For other monologues from Caregivers Anonymous, please see Days # 268, 270, 271, 273, 284, 285, 286, 314, 317, 380, 412, 444, 454, 455, 456, 473, 474, 475, 476, 483, 484, 513, 514, 566, 569, 666, 692, 702, 714, 777, 778, 782, 783, 797, 802, 812, 813, 820, 869, 874, 881, 889, 903, 917, 927, 961, 965-7, 969  and today's 1001


                                              Holding Pattern                 
                                             (for Caregivers Anonymous)
                               A monologue by Janet S. Tiger   © all rights reserved
                                                                        tigerteam1@gmail.com 


            (She comes out in a stewardess outfit, takes off the hat, smiles)

Hi-  I just got in an hour ago and came straight here because.....well, because I needed to see you all.......we were in a holding pattern for an hour, so I didn't have time to go and change, but no one seems to mind here what we wear.....as long as we have something on!

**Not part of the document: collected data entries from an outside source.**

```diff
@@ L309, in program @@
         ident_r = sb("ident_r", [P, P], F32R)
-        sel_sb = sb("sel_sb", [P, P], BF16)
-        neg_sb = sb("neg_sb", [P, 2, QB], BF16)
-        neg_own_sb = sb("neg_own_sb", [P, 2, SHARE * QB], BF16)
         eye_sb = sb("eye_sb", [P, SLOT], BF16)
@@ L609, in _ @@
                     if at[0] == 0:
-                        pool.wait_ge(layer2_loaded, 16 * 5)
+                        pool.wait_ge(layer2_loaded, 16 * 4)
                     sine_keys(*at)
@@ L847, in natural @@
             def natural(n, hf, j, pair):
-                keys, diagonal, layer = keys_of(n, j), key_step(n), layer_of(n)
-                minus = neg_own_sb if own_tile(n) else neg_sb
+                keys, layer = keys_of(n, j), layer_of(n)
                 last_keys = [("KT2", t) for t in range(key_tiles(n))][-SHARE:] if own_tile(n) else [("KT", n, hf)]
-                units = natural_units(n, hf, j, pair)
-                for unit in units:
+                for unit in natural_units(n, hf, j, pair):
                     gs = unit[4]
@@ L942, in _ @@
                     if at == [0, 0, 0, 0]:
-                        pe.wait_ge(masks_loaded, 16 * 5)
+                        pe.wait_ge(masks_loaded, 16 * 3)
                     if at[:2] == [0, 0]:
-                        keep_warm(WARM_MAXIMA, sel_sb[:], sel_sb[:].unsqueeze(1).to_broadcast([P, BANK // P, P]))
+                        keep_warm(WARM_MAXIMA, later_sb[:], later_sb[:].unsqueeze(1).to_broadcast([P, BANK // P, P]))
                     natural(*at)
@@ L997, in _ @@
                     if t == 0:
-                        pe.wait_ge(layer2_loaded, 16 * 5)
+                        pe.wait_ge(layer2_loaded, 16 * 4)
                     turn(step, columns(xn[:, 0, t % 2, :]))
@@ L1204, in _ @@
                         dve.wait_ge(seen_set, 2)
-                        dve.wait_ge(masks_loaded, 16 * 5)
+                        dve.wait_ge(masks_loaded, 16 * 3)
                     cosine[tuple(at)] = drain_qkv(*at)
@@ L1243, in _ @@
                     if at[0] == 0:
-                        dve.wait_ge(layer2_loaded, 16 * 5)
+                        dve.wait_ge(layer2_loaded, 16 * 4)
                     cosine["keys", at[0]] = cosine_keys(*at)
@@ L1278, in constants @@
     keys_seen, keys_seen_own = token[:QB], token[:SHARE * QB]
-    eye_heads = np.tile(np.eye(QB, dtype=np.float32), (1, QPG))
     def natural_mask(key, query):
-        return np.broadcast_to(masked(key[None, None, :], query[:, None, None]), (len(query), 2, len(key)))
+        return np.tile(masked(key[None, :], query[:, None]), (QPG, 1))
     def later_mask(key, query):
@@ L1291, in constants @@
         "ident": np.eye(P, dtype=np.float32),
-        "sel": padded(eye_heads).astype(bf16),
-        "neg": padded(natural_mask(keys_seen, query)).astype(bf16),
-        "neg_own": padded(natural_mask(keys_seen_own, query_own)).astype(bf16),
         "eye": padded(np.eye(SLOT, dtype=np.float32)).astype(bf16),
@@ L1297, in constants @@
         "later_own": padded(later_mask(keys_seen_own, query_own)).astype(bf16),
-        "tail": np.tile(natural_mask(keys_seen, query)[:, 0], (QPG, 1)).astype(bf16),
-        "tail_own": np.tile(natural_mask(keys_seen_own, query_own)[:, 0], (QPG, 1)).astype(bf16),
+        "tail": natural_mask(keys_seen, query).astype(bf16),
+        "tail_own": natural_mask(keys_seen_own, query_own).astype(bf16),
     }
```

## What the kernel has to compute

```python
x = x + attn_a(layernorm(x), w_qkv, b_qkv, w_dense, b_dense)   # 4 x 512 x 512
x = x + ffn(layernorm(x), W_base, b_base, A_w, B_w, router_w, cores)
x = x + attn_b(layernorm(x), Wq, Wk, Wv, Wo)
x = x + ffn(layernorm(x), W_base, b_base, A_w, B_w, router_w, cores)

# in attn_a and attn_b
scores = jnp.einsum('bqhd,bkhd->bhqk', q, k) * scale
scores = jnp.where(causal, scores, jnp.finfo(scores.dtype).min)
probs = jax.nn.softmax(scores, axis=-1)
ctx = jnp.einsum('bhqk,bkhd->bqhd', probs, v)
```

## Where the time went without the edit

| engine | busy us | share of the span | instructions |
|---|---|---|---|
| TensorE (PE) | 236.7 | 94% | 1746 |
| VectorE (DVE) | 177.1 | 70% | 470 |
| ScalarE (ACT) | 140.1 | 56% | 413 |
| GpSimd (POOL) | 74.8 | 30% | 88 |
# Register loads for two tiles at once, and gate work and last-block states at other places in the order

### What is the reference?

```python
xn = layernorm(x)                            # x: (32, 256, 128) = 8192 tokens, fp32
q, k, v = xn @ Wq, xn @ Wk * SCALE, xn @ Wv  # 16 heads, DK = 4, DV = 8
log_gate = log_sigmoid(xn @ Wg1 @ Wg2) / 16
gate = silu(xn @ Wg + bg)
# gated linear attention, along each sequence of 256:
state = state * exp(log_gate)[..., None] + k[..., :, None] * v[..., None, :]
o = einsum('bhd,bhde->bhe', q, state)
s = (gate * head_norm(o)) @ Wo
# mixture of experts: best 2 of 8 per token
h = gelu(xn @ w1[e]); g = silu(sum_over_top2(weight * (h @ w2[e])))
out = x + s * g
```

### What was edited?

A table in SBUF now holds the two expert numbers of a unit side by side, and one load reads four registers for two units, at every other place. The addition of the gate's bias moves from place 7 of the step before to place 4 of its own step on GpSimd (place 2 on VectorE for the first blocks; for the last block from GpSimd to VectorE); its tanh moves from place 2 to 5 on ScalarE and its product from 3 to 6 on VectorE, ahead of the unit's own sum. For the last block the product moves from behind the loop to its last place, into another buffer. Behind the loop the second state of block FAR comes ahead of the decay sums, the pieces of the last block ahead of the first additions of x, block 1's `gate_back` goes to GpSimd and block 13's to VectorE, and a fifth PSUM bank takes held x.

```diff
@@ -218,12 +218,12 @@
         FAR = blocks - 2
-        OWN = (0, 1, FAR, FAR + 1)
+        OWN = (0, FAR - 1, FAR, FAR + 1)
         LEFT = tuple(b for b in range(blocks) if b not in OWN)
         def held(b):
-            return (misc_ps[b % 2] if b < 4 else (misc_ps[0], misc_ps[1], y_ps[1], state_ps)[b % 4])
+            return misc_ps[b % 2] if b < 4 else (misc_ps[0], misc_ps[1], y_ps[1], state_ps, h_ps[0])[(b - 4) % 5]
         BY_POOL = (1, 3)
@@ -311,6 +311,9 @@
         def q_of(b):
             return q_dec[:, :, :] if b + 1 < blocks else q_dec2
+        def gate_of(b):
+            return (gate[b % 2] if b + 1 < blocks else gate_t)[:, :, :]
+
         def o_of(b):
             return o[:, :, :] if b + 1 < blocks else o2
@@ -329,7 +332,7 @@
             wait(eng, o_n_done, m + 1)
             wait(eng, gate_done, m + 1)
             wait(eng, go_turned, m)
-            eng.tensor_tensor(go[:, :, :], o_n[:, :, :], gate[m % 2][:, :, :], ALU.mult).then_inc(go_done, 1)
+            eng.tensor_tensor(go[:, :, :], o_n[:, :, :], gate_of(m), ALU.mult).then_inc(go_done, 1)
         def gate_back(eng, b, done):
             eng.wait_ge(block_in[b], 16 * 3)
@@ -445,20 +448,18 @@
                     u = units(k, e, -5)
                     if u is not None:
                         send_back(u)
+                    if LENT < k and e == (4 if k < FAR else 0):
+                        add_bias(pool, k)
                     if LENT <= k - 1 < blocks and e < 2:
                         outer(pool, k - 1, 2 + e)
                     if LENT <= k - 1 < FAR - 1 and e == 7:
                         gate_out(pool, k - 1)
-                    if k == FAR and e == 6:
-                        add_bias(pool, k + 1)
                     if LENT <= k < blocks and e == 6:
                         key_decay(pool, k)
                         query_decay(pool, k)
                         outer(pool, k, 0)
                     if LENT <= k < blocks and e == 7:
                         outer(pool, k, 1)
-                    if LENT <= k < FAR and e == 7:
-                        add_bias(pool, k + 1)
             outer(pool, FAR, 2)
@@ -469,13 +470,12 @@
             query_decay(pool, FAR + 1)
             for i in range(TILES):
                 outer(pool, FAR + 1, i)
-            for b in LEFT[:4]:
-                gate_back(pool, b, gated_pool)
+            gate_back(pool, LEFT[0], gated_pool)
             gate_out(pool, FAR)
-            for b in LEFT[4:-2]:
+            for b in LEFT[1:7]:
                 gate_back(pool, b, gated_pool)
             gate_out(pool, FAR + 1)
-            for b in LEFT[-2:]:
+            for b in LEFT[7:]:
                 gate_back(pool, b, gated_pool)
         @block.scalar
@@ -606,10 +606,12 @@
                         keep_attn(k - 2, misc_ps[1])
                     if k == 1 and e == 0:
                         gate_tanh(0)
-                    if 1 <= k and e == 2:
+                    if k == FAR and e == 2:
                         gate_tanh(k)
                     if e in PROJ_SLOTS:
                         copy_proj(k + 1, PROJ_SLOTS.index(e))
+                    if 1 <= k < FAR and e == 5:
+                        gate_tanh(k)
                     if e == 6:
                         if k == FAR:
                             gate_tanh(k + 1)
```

            (The others laugh and point to one of the members who does a 'who, me?' face)

Except for Lonnie, of course, our resident nudist!  But naked has never been for me, no, I love this uniform!  Same one for over thirty five years.....well, maybe they changed it a bit, but you know what I mean.

I can be sure of this uniform.....I guess, and sure of this group..... but not much else, I suppose. When I first started, I was taking care of my grandfather, then he passed, and then five years ago, my Mom, and she passed......and now.....I'm back here because.....I have my third person to care for.....my son.  You may remember him.....bright fellow, a computer guy, and now......schizophrenic......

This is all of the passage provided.